About a month ago I also signed up for BJJ at another school in my area. $50 for one class a week, but Fridays are open mat and there is no charge, so it's more like two. I also had to pay $50 to enroll in the Rickson Gracie GJJ Association, and will have to renew every year for $35.
It's been sort of interesting comparing how the two schools operate. My karate school really is a McDojo (as in for profit, not fraudulent), mostly kids and their parents, with a lot of extra costs. Testing fees every two months, school tournaments complete with entry fees every other month. On top of that I buy every DVD my instructor makes and pay to go to every seminar he gives. I take a real active role in class, and for the past few months I feel like I've been paying him to help teach his school's classes. The thing is, most of the extras are optional, I choose to pay for them. No one is twisting my arm. Why do I do it? I like that my girlfriend and I can train together, and there is still a few good instructors and a handful of guys like me that making training somewhat worthwhile. The other thing is, EVERYTHING price wise is given up front in a handout as soon as someone asks for pricing info. Nothing is hidden, there are no surprises. No long term contracts either.
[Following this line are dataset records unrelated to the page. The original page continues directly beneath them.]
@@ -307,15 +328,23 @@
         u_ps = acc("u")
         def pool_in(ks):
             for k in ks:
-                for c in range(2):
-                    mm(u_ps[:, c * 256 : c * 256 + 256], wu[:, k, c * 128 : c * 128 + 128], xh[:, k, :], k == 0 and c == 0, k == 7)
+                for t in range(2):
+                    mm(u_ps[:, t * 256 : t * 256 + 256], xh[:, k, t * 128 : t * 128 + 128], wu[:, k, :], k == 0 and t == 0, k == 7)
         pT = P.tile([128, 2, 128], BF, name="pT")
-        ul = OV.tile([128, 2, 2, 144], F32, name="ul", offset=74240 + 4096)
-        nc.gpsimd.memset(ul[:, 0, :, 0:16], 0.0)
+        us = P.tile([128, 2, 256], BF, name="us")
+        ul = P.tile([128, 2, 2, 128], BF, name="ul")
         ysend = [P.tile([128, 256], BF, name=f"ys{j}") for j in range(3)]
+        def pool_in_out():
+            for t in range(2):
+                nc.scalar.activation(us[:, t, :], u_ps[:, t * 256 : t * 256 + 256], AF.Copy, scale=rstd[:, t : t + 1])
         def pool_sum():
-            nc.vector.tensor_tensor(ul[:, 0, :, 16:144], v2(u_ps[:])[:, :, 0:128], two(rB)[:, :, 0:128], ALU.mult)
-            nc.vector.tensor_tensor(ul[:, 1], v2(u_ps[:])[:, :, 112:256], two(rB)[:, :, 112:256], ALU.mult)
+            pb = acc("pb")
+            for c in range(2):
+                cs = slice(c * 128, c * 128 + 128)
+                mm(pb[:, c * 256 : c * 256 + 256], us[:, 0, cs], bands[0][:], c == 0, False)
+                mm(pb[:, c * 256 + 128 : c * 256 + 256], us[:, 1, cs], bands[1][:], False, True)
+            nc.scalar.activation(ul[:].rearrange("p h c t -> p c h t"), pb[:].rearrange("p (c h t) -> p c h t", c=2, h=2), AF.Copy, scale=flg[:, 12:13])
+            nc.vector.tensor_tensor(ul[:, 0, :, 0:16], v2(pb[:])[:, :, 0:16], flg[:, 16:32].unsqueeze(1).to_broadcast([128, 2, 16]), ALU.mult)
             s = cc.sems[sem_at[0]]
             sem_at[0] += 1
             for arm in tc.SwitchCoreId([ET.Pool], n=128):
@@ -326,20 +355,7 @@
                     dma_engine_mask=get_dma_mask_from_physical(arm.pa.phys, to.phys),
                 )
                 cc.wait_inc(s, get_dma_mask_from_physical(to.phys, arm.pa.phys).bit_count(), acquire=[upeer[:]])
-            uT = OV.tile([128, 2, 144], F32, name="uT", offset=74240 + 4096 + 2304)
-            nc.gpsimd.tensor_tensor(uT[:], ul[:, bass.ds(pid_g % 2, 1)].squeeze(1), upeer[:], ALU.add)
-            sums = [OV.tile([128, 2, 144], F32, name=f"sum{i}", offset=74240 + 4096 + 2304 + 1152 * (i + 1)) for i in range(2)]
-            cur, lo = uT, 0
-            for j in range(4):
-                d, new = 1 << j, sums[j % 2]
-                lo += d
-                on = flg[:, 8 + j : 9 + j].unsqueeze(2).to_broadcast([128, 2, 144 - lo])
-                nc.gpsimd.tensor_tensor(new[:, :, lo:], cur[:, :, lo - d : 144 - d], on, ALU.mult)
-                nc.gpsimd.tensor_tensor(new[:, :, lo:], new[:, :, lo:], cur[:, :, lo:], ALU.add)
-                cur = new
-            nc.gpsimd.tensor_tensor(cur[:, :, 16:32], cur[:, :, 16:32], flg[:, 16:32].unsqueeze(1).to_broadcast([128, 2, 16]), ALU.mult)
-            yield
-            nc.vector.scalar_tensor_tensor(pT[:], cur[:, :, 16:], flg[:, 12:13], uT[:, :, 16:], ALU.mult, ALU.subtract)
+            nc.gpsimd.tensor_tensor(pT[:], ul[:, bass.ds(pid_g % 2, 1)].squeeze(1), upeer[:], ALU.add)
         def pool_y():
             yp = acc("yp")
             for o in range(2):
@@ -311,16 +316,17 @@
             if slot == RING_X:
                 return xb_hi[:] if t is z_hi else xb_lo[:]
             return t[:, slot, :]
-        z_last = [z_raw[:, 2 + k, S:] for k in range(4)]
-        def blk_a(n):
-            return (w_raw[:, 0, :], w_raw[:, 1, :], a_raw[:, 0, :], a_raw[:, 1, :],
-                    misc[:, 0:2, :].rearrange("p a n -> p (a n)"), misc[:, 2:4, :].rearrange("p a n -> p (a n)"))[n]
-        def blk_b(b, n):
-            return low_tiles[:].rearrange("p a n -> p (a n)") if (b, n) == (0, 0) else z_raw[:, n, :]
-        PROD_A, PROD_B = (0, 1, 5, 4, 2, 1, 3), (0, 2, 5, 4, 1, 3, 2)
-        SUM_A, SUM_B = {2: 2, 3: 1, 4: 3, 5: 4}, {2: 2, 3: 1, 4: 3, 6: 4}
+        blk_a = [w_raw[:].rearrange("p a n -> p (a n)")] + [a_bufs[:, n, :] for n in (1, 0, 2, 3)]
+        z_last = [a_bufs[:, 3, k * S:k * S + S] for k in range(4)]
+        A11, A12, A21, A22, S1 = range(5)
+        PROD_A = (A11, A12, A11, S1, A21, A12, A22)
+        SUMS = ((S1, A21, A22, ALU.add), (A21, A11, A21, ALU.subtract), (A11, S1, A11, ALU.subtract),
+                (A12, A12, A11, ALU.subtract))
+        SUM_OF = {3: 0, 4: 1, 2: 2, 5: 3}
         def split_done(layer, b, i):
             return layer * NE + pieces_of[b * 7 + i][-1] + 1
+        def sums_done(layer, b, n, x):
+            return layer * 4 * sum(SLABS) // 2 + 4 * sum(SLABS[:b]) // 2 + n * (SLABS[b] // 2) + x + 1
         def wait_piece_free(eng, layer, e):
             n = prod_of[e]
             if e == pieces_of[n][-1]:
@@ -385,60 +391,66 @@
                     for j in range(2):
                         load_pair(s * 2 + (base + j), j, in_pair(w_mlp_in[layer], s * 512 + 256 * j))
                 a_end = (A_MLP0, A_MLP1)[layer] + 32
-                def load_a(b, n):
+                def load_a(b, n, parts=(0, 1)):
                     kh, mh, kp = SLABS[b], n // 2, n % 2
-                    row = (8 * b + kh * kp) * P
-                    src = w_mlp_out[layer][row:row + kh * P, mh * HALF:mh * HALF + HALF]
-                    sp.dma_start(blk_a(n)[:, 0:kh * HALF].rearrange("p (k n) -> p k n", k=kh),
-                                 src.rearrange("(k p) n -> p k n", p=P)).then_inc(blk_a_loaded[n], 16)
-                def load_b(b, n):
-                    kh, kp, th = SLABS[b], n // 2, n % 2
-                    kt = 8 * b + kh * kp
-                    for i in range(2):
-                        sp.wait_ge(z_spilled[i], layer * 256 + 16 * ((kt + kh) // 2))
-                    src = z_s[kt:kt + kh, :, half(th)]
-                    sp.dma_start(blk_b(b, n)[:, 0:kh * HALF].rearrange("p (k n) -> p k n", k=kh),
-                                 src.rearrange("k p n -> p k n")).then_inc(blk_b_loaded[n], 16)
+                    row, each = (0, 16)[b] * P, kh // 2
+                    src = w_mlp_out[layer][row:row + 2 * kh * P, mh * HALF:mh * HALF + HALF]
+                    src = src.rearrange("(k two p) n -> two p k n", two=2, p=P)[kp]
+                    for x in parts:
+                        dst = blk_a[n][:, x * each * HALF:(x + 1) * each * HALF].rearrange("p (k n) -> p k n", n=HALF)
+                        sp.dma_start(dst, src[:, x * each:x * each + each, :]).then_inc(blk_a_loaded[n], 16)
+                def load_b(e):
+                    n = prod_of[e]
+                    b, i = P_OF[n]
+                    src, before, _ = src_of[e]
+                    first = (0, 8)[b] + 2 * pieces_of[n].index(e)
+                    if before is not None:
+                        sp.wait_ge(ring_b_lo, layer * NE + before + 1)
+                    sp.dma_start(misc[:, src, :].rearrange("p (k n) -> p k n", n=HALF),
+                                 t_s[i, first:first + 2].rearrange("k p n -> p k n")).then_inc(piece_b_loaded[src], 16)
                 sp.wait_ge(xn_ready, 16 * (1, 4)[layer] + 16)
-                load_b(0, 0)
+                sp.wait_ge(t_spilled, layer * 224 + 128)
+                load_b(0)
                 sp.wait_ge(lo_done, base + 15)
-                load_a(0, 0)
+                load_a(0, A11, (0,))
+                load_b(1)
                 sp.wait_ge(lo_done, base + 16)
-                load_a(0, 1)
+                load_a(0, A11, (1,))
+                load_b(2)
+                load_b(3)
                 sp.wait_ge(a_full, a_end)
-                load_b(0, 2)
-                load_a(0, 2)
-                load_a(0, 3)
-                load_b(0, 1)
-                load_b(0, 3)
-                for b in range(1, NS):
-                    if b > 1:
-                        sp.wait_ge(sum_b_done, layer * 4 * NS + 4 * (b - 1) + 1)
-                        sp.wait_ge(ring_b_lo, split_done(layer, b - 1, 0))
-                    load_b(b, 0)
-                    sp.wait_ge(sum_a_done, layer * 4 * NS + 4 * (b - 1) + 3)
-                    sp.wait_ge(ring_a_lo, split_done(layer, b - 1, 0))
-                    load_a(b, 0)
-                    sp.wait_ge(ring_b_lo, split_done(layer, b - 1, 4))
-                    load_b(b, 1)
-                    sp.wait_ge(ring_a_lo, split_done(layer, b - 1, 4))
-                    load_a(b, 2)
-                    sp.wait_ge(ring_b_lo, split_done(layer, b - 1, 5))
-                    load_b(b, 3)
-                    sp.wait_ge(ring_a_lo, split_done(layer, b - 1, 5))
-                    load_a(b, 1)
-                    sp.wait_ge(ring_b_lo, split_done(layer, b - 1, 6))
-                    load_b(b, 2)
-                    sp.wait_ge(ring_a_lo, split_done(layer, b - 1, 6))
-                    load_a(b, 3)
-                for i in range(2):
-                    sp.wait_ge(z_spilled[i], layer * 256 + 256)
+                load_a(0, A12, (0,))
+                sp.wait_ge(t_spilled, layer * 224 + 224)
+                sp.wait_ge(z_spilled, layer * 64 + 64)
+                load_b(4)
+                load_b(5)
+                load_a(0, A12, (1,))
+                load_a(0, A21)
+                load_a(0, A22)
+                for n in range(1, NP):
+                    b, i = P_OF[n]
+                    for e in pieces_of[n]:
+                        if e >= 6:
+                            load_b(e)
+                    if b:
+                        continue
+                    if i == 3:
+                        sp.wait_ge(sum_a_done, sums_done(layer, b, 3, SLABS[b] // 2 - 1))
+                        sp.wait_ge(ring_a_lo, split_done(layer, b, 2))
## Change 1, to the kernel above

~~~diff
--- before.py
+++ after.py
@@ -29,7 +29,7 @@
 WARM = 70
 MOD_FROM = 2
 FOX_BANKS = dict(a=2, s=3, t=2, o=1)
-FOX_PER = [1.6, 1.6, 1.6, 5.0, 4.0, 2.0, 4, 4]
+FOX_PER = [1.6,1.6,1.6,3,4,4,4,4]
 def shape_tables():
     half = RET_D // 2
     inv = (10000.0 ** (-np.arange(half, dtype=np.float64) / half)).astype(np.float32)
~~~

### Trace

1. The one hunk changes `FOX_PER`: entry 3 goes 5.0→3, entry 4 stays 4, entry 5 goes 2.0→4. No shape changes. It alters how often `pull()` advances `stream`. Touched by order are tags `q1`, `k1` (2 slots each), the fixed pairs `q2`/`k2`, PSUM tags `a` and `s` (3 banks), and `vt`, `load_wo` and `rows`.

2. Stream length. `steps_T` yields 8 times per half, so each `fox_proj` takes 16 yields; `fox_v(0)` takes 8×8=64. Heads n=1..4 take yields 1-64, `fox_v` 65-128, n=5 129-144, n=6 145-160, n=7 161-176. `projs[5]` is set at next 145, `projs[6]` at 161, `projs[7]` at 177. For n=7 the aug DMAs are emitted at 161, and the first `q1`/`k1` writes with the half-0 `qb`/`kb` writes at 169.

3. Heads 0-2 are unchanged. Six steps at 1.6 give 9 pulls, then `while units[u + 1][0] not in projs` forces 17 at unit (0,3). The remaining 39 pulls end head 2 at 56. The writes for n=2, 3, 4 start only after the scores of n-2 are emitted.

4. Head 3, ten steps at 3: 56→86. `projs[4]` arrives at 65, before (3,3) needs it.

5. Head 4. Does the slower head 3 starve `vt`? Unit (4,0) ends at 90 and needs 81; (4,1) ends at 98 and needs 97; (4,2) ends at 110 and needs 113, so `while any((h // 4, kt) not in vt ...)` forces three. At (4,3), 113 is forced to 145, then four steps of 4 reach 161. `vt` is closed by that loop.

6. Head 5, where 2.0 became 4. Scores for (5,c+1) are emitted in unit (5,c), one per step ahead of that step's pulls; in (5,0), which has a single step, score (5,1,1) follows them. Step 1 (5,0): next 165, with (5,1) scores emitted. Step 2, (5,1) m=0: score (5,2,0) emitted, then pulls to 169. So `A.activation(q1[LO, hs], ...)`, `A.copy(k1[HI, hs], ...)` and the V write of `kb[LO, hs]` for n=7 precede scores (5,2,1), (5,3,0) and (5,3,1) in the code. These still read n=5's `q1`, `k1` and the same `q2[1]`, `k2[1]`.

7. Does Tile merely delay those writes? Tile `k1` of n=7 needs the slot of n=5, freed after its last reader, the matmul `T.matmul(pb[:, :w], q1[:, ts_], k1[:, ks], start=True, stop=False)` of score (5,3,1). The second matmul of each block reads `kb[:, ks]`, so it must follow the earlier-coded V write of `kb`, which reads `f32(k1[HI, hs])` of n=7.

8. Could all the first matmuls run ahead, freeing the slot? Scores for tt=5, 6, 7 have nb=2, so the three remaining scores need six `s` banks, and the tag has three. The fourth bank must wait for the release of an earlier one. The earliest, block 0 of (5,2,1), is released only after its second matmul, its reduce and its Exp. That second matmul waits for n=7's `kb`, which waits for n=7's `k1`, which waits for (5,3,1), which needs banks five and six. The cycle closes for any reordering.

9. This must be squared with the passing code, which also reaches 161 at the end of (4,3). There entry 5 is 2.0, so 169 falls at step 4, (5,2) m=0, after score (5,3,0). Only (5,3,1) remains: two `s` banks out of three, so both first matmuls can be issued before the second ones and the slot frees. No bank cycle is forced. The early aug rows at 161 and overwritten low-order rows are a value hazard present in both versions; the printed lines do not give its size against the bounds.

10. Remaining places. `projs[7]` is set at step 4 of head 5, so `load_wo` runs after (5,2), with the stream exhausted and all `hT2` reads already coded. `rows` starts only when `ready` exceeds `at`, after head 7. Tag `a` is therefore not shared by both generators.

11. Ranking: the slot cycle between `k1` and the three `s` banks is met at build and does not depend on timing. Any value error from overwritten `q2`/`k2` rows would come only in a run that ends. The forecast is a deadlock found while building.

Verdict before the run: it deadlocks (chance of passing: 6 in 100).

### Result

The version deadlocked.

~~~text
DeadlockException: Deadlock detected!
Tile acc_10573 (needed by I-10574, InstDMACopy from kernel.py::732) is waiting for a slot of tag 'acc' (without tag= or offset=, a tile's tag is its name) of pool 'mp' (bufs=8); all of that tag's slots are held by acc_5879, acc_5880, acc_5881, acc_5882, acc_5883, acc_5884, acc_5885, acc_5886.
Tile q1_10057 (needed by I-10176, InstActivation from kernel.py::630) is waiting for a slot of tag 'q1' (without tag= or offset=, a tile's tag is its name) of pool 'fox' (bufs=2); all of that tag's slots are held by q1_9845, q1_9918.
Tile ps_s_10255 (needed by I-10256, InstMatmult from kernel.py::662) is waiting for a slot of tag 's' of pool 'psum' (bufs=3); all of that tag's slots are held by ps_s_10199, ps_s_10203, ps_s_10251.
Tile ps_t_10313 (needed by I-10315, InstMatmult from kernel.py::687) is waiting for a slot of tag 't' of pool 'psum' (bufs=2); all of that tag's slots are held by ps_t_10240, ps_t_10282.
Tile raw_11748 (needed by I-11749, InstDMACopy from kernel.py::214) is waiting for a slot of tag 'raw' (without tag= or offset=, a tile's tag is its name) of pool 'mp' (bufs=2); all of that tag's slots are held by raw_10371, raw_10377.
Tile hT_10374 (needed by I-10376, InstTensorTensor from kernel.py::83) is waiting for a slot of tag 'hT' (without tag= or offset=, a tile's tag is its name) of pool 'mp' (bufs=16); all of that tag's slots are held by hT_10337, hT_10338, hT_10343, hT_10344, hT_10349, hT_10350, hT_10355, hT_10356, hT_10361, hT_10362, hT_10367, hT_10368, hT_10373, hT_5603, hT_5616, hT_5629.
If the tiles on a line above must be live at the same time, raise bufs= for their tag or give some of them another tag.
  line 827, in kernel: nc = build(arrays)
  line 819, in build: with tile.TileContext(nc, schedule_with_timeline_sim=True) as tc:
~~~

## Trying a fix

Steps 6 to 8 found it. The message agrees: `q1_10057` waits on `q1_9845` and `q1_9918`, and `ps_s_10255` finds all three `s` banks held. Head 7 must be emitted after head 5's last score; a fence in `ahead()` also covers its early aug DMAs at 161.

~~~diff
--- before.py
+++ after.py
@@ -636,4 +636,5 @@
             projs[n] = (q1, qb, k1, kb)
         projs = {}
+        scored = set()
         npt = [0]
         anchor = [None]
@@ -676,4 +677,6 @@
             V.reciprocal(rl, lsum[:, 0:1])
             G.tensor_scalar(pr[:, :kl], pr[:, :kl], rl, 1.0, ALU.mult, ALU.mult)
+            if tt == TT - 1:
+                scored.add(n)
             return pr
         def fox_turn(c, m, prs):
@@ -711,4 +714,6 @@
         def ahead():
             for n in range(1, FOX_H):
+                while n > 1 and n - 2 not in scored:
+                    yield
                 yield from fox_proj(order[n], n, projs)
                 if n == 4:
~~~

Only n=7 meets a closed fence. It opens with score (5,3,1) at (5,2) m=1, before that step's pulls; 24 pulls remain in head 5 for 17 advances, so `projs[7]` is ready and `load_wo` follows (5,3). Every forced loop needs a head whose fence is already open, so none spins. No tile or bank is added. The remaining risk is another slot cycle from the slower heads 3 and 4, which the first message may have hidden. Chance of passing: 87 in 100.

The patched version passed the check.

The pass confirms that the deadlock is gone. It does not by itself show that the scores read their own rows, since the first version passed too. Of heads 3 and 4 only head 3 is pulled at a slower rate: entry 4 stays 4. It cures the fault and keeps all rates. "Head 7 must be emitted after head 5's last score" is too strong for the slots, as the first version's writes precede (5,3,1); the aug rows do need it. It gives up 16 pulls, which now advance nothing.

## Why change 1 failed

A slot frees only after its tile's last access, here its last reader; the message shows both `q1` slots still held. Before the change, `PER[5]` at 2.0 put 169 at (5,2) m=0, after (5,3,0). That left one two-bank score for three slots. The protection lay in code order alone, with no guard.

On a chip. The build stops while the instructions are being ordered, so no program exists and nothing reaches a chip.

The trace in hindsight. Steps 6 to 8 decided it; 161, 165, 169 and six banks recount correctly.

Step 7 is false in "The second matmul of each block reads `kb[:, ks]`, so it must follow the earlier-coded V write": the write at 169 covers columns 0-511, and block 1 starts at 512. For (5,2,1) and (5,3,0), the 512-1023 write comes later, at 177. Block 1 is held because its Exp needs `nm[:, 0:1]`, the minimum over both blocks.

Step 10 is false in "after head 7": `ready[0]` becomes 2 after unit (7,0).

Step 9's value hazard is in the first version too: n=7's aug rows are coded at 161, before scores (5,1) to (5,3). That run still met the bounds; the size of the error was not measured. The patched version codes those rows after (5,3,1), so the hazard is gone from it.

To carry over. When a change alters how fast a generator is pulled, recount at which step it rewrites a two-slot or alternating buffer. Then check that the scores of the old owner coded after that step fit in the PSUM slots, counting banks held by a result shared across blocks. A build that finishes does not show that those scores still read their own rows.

The BJJ school I train at is quite different. Classes are longer, they are more of a workout, and there are more quality training partners. All big pluses in my book. Some of the negatives? Well their pricing information is somewhat misleading. The flyer I received says classes are from 6:00 to 9:00 Monday-Thursday, but when I showed up on my first day at 5:55 I was told things really don't get started until 6:45 or so and I've found most classes end before 8:30. I thought I was paying for 3 solid hours of training, not less than two. I have $50 taken automatically out of my checking account every month, for one group class a week. Although I was told if I missed a week I could carry over the class and go to two the next, the student agreement I signed says just the opposite.
Another thing is the quality of instruction. I watched about an hour of class on two separate days before signing up. The head instructor/owner, a Rickson Black Belt, is really, really good, both in BJJ and teaching it. Since I've signed up, most of my classes have been taught by a couple of blue belts. One guy is cool, really knows his stuff, and has a knack for teaching. The other is sort of a prick, doesn't seem to know the first thing about teaching, and doesn't seem to be as good as the other guy, despite have 2 more years of training time. In my first class he was asked to show me and another newb the armbar. What followed was 30 minutes of confusion/frustration with the only guidance from him consisting of "Wrong......Wrong........I don't even know what the hell you did that time......Wrong". Even though I'm not exactly getting what I thought I signed up for, the benefits still justify the cost. I'm just not getting as good as a deal as I thought.
So there you have it, at karate I don't really feel I'm getting top value for my dollar and my BJJ school has some questionable business practices.